What to look for on a label

The ingredient form. “Centella asiatica extract” alone tells you little about the composition. “Centella asiatica leaf extract,” “asiaticoside,” “madecassoside,” “asiatic acid,” or “TECA” are more informative. The most rigorous formulations specify the percentage of total triterpene content (often called “total madecassoside complex” in K-beauty products).

Position on the ingredient list. Centella works at moderate concentrations — typically 0.5–2% of total extract by weight in the finished formula. Position 5–10 in the ingredient list is generally meaningful. Position 20+ is usually too low to produce the studied effects.

Supporting cast. Centella appears in serious formulations alongside other repair-supportive ingredients: panthenol, allantoin, niacinamide, snail mucin, ceramides. The stack tells you the formulator is thinking about barrier repair as a whole rather than treating centella as a marketing word.

Source documentation.
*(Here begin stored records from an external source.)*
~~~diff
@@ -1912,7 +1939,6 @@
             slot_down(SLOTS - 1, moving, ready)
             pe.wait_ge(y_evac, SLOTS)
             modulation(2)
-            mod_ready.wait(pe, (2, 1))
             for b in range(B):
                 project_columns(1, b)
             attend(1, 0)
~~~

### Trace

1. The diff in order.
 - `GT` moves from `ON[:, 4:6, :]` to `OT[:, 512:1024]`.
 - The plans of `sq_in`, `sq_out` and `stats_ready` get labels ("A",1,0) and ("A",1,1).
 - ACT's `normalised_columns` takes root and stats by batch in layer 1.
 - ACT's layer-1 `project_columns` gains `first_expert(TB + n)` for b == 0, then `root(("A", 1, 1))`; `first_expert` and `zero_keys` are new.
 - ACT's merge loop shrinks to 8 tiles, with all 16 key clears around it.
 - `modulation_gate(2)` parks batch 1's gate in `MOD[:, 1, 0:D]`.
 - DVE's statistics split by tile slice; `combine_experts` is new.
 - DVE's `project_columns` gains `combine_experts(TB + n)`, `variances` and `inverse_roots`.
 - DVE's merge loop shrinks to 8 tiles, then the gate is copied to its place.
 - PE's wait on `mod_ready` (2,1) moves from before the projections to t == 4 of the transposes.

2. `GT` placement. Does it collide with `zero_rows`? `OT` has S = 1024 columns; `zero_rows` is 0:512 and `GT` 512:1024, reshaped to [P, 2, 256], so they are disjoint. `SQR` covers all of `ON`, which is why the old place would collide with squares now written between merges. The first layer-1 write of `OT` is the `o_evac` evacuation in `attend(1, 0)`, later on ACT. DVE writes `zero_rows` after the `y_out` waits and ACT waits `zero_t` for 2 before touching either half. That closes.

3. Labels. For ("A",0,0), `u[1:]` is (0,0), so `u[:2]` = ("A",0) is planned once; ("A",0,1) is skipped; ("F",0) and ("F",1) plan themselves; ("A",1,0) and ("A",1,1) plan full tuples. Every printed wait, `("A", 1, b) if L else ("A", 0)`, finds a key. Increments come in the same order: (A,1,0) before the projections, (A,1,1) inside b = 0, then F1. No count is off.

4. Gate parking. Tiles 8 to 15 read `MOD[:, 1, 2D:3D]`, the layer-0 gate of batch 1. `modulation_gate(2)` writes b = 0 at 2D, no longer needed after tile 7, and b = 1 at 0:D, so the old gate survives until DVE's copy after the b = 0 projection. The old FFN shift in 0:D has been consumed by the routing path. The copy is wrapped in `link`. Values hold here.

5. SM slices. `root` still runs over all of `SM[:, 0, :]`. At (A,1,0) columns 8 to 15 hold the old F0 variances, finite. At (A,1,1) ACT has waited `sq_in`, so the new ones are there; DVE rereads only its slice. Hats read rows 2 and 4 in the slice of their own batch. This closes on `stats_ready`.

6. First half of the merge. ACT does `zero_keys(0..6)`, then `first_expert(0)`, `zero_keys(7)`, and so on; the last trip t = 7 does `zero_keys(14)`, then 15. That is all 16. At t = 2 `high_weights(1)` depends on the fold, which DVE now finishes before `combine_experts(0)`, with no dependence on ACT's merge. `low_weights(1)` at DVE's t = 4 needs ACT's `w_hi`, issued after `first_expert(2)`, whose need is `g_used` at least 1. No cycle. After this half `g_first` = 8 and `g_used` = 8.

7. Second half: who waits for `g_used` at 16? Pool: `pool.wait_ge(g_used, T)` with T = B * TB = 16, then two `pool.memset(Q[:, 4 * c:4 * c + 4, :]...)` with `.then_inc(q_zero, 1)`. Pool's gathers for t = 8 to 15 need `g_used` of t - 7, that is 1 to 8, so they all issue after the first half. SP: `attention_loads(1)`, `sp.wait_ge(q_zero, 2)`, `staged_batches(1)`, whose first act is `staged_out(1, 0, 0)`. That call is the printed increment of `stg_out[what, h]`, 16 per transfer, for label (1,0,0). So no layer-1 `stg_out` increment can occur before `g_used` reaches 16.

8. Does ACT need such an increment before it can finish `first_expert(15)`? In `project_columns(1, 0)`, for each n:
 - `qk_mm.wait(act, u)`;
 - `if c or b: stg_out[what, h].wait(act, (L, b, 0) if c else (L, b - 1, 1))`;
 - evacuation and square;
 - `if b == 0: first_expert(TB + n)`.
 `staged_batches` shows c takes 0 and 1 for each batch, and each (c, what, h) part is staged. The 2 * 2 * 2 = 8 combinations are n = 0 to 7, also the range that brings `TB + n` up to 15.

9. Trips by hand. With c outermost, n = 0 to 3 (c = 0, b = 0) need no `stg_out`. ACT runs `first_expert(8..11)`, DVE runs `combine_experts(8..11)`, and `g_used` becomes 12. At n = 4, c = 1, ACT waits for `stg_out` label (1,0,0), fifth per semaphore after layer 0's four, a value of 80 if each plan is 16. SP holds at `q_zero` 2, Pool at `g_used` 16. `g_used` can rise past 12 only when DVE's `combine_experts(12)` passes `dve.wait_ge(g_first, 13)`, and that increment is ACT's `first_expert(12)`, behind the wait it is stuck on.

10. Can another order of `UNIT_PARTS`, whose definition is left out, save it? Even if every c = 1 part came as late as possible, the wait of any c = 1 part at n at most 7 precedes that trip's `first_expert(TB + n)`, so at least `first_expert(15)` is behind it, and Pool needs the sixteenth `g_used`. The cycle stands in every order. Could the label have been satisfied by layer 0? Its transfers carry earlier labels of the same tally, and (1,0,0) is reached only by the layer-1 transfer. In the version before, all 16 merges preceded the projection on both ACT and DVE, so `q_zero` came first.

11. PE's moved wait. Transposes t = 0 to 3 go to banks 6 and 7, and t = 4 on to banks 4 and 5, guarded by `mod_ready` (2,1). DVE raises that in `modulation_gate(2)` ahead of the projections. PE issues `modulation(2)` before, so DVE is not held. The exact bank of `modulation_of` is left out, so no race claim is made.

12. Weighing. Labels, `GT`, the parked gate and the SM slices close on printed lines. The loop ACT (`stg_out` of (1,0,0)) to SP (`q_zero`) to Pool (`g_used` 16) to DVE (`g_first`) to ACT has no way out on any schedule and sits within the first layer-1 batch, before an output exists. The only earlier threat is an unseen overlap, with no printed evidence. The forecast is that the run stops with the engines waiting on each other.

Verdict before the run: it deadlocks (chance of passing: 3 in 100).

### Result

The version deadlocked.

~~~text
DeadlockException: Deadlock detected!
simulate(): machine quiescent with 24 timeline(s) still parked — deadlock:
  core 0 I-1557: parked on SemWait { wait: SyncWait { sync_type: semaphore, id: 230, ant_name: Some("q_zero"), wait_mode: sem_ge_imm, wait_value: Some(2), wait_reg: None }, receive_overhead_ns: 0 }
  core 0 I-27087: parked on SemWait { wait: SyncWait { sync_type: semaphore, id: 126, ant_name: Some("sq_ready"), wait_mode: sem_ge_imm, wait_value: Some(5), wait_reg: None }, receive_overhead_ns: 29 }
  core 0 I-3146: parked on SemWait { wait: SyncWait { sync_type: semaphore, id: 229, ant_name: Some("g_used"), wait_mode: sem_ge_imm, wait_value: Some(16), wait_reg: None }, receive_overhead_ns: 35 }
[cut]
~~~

Some brands publish the source and specifications of their centella extract. This is more common in K-beauty than Western beauty. When available, it is a useful signal of formulation quality.

The Sorrel approach

The Repair Serum pairs centella asiatica extract (standardized for total triterpene content) with snail mucin filtrate, which we covered in detail in our K-beauty piece. The two ingredients address different aspects of barrier repair through complementary mechanisms: centella drives the anti-inflammatory and pro-collagen pathways, while snail mucin contributes its glycoprotein complex to surface barrier support and hydration.

The formulation also includes panthenol (vitamin B5) for additional barrier-supportive activity and hyaluronic acid for hydration. The intent is a serum specifically built for the barrier-recovery use case — not a general-purpose moisturizer, not an anti-aging treatment, but the tool for the times when the barrier itself is the problem.
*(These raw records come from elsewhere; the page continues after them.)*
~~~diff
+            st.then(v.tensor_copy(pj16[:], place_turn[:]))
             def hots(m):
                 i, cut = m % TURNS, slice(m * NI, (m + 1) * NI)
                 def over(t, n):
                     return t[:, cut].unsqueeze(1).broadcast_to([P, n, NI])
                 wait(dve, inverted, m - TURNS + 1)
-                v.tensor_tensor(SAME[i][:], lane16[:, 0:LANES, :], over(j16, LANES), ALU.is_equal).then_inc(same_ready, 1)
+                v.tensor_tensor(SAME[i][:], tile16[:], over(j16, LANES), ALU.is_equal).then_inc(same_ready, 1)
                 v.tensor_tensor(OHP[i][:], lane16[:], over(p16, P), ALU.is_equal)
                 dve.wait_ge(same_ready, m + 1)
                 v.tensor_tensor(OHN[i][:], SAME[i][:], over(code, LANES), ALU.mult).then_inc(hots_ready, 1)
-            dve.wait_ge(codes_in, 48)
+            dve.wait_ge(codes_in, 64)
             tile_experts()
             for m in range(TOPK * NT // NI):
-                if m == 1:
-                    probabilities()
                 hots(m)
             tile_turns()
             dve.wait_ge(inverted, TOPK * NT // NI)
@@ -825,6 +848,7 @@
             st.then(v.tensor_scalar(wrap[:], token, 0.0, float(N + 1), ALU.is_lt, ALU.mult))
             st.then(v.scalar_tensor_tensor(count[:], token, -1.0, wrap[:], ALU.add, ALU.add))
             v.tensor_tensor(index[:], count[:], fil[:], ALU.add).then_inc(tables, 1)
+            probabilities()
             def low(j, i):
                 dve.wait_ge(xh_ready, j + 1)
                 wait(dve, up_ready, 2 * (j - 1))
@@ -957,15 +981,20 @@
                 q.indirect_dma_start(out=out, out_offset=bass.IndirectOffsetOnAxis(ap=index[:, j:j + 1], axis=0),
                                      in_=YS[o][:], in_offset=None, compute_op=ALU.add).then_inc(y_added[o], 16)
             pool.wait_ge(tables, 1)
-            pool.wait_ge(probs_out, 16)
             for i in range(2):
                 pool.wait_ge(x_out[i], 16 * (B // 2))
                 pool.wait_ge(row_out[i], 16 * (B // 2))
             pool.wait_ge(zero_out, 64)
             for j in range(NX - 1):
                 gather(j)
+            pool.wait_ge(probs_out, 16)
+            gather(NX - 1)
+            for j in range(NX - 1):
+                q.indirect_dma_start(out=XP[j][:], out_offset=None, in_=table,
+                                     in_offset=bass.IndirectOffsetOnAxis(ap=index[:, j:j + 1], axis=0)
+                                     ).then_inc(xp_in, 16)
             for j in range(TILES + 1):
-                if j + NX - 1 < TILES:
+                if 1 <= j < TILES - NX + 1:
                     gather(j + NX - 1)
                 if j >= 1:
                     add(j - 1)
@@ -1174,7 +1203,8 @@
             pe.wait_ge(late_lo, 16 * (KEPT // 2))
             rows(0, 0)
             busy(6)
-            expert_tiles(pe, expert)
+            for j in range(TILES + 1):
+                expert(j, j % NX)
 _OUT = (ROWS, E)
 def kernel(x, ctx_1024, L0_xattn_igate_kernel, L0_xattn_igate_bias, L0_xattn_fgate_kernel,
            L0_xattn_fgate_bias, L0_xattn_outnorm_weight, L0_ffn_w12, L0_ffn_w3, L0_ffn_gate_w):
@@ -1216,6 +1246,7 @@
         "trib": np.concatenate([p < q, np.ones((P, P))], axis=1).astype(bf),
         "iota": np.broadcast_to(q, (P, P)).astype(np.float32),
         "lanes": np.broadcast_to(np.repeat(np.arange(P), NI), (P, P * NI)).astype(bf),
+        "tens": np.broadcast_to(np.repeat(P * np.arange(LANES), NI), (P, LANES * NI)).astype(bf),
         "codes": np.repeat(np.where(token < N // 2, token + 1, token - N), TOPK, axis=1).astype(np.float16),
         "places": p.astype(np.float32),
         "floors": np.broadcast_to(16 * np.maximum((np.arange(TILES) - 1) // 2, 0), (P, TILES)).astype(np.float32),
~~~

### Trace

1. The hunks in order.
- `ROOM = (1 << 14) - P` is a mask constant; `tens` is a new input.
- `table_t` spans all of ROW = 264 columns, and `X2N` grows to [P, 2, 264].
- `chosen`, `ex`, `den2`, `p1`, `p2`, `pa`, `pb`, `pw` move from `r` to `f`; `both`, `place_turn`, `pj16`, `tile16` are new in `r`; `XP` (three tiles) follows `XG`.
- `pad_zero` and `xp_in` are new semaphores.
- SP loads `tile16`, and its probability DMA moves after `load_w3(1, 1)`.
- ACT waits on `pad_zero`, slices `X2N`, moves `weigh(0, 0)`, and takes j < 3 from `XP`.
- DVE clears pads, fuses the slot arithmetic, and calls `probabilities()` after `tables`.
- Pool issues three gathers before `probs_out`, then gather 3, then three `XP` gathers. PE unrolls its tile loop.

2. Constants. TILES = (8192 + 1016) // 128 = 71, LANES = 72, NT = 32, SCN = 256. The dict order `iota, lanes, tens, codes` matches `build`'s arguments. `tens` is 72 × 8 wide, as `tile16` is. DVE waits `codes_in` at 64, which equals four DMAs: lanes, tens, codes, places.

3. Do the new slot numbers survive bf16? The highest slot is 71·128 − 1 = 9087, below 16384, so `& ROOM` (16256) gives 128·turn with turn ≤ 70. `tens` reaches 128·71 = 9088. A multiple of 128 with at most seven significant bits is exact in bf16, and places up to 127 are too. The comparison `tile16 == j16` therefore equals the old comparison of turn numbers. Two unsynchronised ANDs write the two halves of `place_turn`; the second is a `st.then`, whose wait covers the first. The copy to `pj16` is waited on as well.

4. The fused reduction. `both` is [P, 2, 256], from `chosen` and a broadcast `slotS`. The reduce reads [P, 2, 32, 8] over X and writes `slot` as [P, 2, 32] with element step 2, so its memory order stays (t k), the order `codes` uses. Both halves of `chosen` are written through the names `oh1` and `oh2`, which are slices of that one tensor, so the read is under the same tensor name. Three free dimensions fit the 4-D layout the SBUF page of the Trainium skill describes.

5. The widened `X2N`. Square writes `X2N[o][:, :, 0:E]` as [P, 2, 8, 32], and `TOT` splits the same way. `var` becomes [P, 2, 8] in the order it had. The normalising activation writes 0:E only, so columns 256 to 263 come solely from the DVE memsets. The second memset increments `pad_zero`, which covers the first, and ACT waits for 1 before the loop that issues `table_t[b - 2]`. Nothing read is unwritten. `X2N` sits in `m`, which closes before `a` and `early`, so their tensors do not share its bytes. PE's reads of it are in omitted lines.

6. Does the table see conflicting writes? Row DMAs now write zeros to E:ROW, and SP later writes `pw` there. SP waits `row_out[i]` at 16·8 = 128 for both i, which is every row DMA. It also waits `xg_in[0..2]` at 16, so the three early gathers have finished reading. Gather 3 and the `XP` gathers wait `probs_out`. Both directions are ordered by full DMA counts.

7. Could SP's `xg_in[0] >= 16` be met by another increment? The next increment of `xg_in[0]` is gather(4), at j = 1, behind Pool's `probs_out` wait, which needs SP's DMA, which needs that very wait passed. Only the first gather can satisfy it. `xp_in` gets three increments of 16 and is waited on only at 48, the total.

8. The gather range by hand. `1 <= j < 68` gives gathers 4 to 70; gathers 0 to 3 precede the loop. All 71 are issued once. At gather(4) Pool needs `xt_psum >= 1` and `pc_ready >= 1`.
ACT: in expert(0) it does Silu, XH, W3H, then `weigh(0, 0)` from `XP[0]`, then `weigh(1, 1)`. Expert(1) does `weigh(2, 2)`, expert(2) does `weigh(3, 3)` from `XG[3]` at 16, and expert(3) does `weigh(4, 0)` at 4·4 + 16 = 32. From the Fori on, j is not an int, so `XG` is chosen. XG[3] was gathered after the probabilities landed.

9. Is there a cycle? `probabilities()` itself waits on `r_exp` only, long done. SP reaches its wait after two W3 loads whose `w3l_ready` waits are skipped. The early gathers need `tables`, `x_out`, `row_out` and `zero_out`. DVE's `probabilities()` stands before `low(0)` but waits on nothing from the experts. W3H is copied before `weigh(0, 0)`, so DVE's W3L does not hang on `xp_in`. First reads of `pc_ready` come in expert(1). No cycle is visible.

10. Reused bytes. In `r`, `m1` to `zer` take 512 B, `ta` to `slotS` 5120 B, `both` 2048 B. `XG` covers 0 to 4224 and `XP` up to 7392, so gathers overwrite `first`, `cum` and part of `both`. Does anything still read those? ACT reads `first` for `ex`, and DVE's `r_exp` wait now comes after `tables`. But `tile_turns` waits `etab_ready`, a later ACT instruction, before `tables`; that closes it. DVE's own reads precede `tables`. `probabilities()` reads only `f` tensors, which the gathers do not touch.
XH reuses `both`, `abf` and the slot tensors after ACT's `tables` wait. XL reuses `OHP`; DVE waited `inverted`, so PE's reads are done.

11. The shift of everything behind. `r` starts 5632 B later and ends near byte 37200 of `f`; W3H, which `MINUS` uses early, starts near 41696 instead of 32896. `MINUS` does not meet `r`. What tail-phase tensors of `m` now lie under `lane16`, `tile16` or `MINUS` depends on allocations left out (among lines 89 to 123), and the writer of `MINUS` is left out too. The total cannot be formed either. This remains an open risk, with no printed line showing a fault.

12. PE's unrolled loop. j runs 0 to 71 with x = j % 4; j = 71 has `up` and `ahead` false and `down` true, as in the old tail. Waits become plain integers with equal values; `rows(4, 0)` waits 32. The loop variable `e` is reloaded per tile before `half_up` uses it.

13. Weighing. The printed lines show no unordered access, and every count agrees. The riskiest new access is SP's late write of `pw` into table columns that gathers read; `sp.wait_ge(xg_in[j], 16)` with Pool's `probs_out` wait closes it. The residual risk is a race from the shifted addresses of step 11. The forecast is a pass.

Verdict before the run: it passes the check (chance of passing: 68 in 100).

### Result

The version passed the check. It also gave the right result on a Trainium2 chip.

The full ingredient list and the studies behind the formulation are linked from our Research page.

How to use centella products

During barrier compromise. Twice daily, AM and PM, applied to clean skin before moisturizer. Skip other actives entirely until the barrier has recovered — no retinol, no acid exfoliants, no high-concentration vitamin C. The job is repair, not stacking.

For daily use in reactive skin. Once daily, typically PM, paired with the rest of a gentle routine. Centella works well alongside niacinamide and snail mucin, which is the standard K-beauty pairing.

Post-procedure. Begin centella as soon as the immediate post-procedure window allows (usually 24–48 hours after, depending on the procedure). Continue twice daily for at least two weeks, then taper to daily.

What to evaluate. Barrier-repair improvements show up first as reduced reactivity — products that used to sting do not sting, environments that used to trigger flushing trigger less. Visible erythema reduction follows over 4–8 weeks. Pro-collagen effects are slower and modest — not the reason to choose centella, but a quiet bonus.


The Repair Serum is part of our founders launch. The first 200 customers join as founding members at 40% off their first order and 20% off every reorder for life with code FOUND40.

If you are recovering from a barrier compromise or simply have skin that reacts more often than seems reasonable, centella is one of the most evidence-supported tools available for the problem. The traditional reputation is in this case backed by the modern research.